Faire réparer moins cher
L'inflation touche aussi les réseaux de réparation automobile avec, de surcroît, une volatilité des prix. « Dans les 45 jours suivant un chiffrage, les prix peuvent avoir augmenté de 20 %. Même avec de la pièce adaptable, ce n'est pas maîtrisé », témoigne Franck Keller, président et fondateur d'Autogriff. Ce réseau de carrosseries en ligne privilégie la réparation, autrement dit, de la main-d'oeuvre plutôt que de l'achat de pièces. Un autre moyen de réduire les coûts de réparation consiste à utiliser de la pièce de remploi. « Plus on monte des pièces neuves, plus on est exposé à l'inflation car le prix des pièces a augmenté de 9 à 10 % en un an, contre 2 à 3 % pour la main-d'oeuvre », constate Benoît Lamarsaude, directeur pilotage & performances de BCA Conseil. Autant de pistes qui conduisent les fleet managers à penser davantage RSE et croissance durable.
Face à l'explosion des tarifs de l'électricité, faut-il revenir aux motorisations thermiques ?
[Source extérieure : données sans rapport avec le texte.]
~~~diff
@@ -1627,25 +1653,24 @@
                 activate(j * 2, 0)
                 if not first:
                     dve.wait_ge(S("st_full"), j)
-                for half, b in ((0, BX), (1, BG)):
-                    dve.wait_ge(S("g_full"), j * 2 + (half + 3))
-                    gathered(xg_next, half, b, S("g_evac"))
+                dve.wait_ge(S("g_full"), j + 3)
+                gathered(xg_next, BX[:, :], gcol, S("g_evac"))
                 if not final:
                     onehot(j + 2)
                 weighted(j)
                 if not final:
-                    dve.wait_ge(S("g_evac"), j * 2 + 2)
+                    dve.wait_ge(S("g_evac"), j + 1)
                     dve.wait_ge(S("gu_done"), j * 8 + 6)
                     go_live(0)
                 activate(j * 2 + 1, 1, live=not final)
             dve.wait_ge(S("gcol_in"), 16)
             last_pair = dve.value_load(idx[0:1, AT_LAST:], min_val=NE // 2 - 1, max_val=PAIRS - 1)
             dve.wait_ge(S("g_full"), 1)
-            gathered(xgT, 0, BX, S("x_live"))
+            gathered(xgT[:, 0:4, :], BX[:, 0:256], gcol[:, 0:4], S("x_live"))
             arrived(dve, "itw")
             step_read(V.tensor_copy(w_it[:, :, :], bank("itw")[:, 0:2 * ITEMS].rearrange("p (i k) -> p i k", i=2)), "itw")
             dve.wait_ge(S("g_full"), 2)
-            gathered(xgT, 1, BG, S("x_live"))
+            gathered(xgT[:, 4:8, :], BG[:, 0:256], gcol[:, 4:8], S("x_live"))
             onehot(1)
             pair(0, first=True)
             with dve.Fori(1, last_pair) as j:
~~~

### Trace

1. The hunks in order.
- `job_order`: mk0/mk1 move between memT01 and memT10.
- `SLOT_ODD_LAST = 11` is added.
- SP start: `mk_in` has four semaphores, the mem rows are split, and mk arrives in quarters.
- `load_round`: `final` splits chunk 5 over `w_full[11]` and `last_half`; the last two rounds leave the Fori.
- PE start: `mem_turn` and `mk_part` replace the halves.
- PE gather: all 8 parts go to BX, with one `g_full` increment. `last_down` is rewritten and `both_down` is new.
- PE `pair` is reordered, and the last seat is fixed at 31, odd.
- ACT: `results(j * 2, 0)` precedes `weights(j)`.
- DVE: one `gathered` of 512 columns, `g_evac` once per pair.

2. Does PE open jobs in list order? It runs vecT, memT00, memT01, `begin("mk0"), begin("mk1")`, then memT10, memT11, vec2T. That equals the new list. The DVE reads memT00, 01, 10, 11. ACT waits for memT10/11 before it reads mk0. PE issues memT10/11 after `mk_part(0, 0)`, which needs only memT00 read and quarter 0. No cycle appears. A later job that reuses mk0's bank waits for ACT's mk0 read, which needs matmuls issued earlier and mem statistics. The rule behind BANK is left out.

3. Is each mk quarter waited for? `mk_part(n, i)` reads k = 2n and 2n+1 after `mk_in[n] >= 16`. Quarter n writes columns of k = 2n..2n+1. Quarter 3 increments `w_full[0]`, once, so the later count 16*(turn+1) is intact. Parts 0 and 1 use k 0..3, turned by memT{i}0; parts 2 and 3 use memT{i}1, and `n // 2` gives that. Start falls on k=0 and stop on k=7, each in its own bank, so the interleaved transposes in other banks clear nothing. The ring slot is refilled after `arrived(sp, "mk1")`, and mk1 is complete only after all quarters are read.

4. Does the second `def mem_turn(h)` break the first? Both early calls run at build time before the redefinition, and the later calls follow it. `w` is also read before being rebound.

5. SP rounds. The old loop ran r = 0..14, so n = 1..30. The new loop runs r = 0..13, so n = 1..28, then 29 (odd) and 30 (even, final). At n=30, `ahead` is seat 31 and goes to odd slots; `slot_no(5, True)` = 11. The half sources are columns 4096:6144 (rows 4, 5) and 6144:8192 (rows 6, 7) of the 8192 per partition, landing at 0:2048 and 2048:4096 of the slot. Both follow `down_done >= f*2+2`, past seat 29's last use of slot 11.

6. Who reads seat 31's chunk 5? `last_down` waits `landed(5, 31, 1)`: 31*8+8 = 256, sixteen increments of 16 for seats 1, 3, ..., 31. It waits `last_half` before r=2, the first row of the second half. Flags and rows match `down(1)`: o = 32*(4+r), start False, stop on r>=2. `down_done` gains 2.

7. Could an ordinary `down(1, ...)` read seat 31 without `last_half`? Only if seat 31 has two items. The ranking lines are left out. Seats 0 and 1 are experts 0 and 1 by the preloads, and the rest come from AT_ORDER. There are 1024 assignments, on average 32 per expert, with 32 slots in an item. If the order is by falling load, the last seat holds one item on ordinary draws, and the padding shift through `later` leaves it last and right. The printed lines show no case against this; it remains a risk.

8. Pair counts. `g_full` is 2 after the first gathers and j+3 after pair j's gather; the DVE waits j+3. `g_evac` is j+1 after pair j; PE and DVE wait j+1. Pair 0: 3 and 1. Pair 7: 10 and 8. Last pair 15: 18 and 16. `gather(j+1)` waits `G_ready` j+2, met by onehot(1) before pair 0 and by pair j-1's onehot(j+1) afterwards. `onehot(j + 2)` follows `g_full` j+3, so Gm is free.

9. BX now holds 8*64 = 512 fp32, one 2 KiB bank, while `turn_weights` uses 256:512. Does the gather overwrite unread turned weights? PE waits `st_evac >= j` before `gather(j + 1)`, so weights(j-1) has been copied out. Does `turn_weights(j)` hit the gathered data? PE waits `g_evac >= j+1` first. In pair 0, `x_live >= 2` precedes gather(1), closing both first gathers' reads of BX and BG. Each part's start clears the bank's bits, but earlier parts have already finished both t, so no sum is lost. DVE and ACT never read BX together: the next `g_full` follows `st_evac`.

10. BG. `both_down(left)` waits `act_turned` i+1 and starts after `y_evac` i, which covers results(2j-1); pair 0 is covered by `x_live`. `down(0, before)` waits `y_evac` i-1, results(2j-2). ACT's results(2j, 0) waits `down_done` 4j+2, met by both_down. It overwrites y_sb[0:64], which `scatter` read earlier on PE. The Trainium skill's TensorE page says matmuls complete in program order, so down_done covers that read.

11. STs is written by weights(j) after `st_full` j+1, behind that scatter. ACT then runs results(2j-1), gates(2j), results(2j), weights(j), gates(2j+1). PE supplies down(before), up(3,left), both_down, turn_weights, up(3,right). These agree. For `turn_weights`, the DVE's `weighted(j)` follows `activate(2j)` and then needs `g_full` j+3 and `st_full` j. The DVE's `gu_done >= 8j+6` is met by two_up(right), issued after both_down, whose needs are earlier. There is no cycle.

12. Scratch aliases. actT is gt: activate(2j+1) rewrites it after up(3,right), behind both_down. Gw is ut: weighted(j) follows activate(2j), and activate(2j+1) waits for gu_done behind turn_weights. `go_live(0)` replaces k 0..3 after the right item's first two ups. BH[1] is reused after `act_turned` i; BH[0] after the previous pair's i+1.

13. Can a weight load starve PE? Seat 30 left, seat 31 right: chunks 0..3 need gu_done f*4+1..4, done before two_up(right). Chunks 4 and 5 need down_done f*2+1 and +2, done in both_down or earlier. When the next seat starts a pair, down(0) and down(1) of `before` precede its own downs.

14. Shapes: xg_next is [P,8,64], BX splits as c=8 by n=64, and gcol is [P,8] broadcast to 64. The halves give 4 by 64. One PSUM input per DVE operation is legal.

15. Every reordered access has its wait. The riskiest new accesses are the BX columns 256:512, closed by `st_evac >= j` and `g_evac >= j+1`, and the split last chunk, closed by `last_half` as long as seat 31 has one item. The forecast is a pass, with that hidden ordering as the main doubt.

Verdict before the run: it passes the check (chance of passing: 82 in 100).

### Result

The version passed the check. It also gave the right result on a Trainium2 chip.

C'est certain, l'époque de la recharge des batteries pour quelques euros est révolue mais les tarifs varient selon de multiples paramètres. D'abord, les TPE PME et les collectivités sont éligibles au bouclier tarifaire et à l'amortisseur électrique mis en place par l'État. Pas les grandes (sauf exceptions). Ensuite, si l'on considère l'offre d'EDF entreprises, le kWh de base débute à 0,3676 €. Prenons l'exemple d'une batterie de 60 kWh, sa recharge au bureau coûtera 22 €. Malgré la baisse récente du gasoil, un même trajet en diesel coûtera environ 30 €. Il est possible de rendre la recharge électrique encore plus compétitive si elle a lieu au domicile du collaborateur car celui-ci bénéficie du bouclier tarifaire. Au tarif réglementé, le prix du kWh descend à 0,2228 €, voire 0,1615 en rechargeant la nuit, aux heures creuses. En revanche, gare à la recharge en itinérance. Les tarifs varient selon les lieux et les opérateurs mais ils sont bien supérieurs. Dans le Grand Lyon, par exemple, l'opérateur Izivia facture une recharge en 50 kW au prix de 0,55 €/kWh (abaissable à 0,35 € avec un abonnement), plus une majoration de 0,20 cts/mn au-delà de 45 mn. Dans ce cas, une recharge complète (ce qui reste évidemment une hypothèse théorique) coûterait plus de 30 €, soit légèrement plus qu'une prise de gasoil pour couvrir la même distance.